Supplied material
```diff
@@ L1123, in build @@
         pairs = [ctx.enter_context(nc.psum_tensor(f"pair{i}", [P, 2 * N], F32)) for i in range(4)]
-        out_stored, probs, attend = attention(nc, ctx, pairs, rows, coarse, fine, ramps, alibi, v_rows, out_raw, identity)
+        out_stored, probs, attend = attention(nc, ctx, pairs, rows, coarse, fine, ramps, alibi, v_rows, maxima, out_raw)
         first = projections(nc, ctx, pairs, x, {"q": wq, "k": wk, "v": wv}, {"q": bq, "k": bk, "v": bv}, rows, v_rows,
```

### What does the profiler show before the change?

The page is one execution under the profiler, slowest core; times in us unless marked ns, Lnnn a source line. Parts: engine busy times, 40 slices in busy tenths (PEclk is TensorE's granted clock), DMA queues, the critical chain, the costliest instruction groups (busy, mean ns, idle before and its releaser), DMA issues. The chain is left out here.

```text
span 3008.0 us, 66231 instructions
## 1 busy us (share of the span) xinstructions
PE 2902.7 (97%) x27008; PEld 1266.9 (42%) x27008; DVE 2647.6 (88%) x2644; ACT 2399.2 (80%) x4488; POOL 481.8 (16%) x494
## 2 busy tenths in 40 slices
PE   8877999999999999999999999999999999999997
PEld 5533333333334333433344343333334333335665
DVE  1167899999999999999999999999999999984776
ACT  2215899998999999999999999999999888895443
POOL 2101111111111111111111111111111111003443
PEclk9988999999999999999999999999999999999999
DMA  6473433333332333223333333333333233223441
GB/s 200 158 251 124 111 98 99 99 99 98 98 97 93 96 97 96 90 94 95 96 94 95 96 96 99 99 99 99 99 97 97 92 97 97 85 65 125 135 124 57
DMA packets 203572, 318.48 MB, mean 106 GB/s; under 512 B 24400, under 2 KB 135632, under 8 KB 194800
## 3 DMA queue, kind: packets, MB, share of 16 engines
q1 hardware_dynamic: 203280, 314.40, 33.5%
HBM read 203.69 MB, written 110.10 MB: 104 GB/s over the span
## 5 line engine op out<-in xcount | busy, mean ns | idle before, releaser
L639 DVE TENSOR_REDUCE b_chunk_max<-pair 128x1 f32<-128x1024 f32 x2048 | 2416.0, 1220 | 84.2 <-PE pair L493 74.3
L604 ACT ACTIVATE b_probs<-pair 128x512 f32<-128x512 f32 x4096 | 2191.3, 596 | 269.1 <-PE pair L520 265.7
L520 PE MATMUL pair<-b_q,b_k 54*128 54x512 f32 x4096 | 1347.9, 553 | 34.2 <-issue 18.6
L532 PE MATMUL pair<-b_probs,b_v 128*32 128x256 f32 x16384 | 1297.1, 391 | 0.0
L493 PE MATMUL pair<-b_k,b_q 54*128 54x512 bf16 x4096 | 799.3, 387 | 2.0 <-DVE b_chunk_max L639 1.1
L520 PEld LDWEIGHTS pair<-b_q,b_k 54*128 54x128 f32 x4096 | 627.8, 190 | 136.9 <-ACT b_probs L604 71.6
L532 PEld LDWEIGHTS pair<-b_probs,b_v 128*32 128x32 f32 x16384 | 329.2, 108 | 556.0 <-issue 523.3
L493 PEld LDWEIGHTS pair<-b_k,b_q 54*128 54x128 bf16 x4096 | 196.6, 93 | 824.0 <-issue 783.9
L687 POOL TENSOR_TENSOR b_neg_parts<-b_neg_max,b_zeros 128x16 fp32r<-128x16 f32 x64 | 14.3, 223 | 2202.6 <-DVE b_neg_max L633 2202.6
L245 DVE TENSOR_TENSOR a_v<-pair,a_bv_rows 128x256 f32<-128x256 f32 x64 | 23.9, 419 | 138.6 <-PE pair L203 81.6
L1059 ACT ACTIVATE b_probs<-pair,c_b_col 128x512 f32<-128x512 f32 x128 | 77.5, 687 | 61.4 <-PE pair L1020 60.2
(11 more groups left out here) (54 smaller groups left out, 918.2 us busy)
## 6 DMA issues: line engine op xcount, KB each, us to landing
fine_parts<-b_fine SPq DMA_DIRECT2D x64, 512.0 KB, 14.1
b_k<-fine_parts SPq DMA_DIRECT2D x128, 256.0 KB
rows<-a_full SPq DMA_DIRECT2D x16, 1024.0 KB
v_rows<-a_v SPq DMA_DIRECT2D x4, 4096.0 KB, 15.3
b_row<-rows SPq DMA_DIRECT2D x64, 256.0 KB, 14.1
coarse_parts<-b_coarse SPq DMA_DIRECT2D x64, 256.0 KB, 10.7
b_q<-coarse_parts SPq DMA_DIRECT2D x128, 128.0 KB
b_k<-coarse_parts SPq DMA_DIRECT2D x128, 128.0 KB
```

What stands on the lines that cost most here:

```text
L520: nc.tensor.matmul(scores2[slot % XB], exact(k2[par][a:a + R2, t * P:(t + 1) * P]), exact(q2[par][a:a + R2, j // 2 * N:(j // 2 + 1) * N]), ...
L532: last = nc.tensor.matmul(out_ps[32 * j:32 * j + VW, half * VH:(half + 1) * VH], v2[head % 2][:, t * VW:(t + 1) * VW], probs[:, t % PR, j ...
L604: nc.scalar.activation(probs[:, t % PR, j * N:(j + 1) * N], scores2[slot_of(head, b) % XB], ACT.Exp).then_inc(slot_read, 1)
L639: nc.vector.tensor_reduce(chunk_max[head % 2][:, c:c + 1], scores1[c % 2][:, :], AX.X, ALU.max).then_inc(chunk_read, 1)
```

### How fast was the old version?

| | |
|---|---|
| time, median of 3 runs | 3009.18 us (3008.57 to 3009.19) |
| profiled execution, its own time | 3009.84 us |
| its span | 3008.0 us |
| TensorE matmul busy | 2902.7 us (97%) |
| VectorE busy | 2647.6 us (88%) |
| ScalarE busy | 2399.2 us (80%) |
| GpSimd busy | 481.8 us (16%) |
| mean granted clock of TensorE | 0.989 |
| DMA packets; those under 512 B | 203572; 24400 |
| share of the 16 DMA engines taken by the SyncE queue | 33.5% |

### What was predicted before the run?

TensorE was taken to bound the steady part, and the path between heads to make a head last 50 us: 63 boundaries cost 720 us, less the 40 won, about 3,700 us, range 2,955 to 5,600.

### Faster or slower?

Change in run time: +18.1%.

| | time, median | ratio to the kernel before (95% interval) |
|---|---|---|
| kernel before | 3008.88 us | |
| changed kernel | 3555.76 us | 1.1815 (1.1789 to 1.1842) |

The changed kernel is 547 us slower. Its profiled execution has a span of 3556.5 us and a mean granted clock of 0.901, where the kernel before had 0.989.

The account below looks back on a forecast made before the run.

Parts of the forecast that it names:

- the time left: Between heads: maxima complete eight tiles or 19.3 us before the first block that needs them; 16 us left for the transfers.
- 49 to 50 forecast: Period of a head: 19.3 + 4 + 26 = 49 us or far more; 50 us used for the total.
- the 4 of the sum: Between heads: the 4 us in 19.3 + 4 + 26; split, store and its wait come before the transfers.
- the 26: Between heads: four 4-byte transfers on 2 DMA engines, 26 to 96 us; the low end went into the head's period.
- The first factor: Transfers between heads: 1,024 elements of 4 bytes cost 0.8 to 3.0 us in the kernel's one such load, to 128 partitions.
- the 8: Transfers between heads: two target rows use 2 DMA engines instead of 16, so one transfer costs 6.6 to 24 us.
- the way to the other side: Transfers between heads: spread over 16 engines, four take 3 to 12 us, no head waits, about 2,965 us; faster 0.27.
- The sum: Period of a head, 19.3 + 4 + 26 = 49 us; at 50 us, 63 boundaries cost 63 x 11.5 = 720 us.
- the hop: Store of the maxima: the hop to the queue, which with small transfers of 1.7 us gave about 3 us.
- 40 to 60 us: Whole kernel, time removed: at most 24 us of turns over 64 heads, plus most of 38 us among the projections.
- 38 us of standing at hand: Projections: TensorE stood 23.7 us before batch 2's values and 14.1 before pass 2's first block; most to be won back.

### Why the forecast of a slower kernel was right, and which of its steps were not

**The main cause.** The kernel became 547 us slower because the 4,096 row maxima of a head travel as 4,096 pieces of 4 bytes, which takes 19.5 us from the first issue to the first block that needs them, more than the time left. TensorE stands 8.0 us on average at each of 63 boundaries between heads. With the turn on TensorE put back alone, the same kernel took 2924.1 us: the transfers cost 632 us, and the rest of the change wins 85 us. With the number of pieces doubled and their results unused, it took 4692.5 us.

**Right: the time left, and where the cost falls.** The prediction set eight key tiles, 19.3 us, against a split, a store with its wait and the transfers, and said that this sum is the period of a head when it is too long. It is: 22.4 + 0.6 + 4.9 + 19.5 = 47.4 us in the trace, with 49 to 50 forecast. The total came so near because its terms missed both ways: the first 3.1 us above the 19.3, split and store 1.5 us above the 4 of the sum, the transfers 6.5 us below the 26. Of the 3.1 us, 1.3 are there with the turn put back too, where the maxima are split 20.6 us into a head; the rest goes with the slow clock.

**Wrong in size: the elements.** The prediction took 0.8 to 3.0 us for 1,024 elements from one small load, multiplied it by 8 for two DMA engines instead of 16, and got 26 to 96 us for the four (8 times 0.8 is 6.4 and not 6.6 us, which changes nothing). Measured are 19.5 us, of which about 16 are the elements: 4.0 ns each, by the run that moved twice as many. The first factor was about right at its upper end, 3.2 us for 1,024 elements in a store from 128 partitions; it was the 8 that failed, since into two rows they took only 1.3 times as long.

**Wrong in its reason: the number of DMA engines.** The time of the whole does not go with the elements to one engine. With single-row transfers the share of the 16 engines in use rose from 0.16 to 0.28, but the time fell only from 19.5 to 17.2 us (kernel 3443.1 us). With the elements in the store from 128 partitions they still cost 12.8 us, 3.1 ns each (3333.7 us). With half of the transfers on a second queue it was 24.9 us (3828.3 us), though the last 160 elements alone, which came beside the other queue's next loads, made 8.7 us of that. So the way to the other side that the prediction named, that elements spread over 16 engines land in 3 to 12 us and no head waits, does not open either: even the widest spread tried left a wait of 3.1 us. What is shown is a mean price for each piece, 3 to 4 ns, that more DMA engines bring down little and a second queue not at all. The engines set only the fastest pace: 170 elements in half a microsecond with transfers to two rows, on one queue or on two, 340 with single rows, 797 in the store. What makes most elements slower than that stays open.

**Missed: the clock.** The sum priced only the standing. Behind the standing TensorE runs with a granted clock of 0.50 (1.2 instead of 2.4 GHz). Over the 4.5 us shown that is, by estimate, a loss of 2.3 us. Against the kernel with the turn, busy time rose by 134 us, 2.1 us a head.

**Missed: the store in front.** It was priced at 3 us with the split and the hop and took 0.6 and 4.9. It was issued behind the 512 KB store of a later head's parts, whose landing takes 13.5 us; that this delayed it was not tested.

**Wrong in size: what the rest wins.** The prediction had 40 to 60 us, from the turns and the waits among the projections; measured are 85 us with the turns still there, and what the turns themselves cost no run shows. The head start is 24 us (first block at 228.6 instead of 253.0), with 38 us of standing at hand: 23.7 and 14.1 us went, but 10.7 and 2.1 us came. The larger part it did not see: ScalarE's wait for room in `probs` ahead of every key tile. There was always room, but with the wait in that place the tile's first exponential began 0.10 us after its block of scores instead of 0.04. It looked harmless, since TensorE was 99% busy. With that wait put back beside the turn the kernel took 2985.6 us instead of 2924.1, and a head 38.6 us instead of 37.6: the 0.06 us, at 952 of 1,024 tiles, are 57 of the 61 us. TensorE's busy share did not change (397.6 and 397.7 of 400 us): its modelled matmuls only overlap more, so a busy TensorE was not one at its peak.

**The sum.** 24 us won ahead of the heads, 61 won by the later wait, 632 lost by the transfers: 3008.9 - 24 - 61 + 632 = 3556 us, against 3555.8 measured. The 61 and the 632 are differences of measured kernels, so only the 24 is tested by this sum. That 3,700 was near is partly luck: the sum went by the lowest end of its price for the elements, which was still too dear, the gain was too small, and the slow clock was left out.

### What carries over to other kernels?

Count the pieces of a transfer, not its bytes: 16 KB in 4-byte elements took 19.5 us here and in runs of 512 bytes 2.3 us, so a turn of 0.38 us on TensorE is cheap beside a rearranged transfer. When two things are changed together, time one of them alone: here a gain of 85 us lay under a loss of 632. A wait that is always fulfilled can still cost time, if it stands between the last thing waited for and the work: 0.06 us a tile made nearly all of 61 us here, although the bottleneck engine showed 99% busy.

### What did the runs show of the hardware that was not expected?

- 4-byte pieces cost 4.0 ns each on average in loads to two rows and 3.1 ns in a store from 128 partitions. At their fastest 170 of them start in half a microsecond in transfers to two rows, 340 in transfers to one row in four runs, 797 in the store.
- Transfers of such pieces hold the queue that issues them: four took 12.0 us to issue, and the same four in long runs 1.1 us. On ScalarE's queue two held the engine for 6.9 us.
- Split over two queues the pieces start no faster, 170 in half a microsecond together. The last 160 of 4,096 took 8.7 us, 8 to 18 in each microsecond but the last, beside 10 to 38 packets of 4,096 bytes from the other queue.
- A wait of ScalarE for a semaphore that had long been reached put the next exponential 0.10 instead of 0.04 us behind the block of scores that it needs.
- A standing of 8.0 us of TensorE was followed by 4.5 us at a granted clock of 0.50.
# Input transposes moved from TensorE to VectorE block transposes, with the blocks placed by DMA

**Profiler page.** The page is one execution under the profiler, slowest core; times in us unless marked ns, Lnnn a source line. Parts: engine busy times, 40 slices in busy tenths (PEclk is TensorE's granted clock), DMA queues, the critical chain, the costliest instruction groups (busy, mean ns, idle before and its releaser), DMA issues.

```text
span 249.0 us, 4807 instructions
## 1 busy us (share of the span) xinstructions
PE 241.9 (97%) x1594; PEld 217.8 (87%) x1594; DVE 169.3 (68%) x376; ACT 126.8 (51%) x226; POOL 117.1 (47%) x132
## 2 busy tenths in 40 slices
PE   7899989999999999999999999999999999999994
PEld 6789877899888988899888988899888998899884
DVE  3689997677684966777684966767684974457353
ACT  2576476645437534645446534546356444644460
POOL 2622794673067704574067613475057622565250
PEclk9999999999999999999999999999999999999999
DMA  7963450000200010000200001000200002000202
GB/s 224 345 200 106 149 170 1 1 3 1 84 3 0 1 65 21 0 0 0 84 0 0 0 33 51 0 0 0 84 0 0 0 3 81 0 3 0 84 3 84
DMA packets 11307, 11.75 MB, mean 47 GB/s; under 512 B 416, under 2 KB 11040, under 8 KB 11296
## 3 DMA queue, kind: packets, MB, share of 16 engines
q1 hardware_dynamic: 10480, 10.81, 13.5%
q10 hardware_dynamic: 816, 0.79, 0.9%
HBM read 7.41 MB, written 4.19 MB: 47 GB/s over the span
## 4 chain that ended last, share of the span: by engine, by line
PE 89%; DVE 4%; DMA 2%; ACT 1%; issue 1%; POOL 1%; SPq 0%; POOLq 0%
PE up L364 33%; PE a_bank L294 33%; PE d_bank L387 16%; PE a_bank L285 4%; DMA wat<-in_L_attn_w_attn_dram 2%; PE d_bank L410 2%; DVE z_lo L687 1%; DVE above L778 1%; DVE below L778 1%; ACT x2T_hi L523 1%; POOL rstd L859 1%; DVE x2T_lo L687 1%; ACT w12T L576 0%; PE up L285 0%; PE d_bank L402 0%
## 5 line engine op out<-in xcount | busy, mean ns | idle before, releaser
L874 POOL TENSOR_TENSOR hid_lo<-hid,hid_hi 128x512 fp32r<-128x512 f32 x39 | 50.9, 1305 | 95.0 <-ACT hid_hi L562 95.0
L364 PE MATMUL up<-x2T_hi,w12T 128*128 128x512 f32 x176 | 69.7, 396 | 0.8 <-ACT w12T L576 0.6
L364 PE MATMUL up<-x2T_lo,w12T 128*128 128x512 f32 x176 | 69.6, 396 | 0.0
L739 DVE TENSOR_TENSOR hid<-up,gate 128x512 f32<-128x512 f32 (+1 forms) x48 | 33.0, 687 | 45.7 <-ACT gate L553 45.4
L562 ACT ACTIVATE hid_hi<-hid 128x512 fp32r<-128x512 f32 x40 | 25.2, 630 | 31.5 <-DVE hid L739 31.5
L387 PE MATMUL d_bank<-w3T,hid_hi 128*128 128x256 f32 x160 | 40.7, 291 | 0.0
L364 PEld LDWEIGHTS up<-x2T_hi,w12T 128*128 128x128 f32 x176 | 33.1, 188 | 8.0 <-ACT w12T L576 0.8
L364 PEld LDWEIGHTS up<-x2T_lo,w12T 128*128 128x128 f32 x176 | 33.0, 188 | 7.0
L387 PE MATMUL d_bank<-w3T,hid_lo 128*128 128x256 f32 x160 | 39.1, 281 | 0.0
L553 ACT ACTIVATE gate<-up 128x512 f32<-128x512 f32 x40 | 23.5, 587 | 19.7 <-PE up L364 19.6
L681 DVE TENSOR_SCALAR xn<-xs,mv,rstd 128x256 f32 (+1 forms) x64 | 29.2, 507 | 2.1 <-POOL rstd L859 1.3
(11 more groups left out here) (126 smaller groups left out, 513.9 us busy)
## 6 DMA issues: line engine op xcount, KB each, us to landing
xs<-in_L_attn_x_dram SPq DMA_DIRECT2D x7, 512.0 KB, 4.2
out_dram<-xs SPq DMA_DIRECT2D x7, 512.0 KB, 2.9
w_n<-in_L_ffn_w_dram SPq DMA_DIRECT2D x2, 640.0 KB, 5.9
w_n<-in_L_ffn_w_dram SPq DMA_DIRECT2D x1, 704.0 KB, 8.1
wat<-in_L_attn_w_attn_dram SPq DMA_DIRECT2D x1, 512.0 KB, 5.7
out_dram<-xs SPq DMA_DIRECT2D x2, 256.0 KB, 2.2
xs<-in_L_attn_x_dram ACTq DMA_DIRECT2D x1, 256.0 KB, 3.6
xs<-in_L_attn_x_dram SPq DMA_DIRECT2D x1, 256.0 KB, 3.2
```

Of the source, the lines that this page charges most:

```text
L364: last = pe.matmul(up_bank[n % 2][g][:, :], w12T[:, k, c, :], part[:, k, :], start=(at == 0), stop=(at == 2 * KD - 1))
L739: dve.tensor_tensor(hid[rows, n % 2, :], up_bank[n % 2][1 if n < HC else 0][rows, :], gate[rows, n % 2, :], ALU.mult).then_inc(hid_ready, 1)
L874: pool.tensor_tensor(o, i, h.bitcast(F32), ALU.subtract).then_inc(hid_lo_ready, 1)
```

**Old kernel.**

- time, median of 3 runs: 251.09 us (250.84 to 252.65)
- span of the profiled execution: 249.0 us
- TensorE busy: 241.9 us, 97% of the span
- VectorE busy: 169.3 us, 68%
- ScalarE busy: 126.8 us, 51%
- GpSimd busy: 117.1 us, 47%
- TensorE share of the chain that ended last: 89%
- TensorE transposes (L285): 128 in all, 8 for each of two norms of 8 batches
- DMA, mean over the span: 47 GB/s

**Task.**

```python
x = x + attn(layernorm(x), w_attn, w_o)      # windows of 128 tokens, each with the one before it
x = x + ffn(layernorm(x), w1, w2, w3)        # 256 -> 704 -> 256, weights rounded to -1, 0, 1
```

What to work on
Repeat the data above starting at the line with "- GpSimd busy: 117.1 us, 47%" and ending at its last line, exactly, with no other lines.

The completed task
- GpSimd busy: 117.1 us, 47%
- TensorE share of the chain that ended last: 89%
- TensorE transposes (L285): 128 in all, 8 for each of two norms of 8 batches
- DMA, mean over the span: 47 GB/s

**Task.**

```python
x = x + attn(layernorm(x), w_attn, w_o)      # windows of 128 tokens, each with the one before it
x = x + ffn(layernorm(x), w1, w2, w3)        # 256 -> 704 -> 256, weights rounded to -1, 0, 1
```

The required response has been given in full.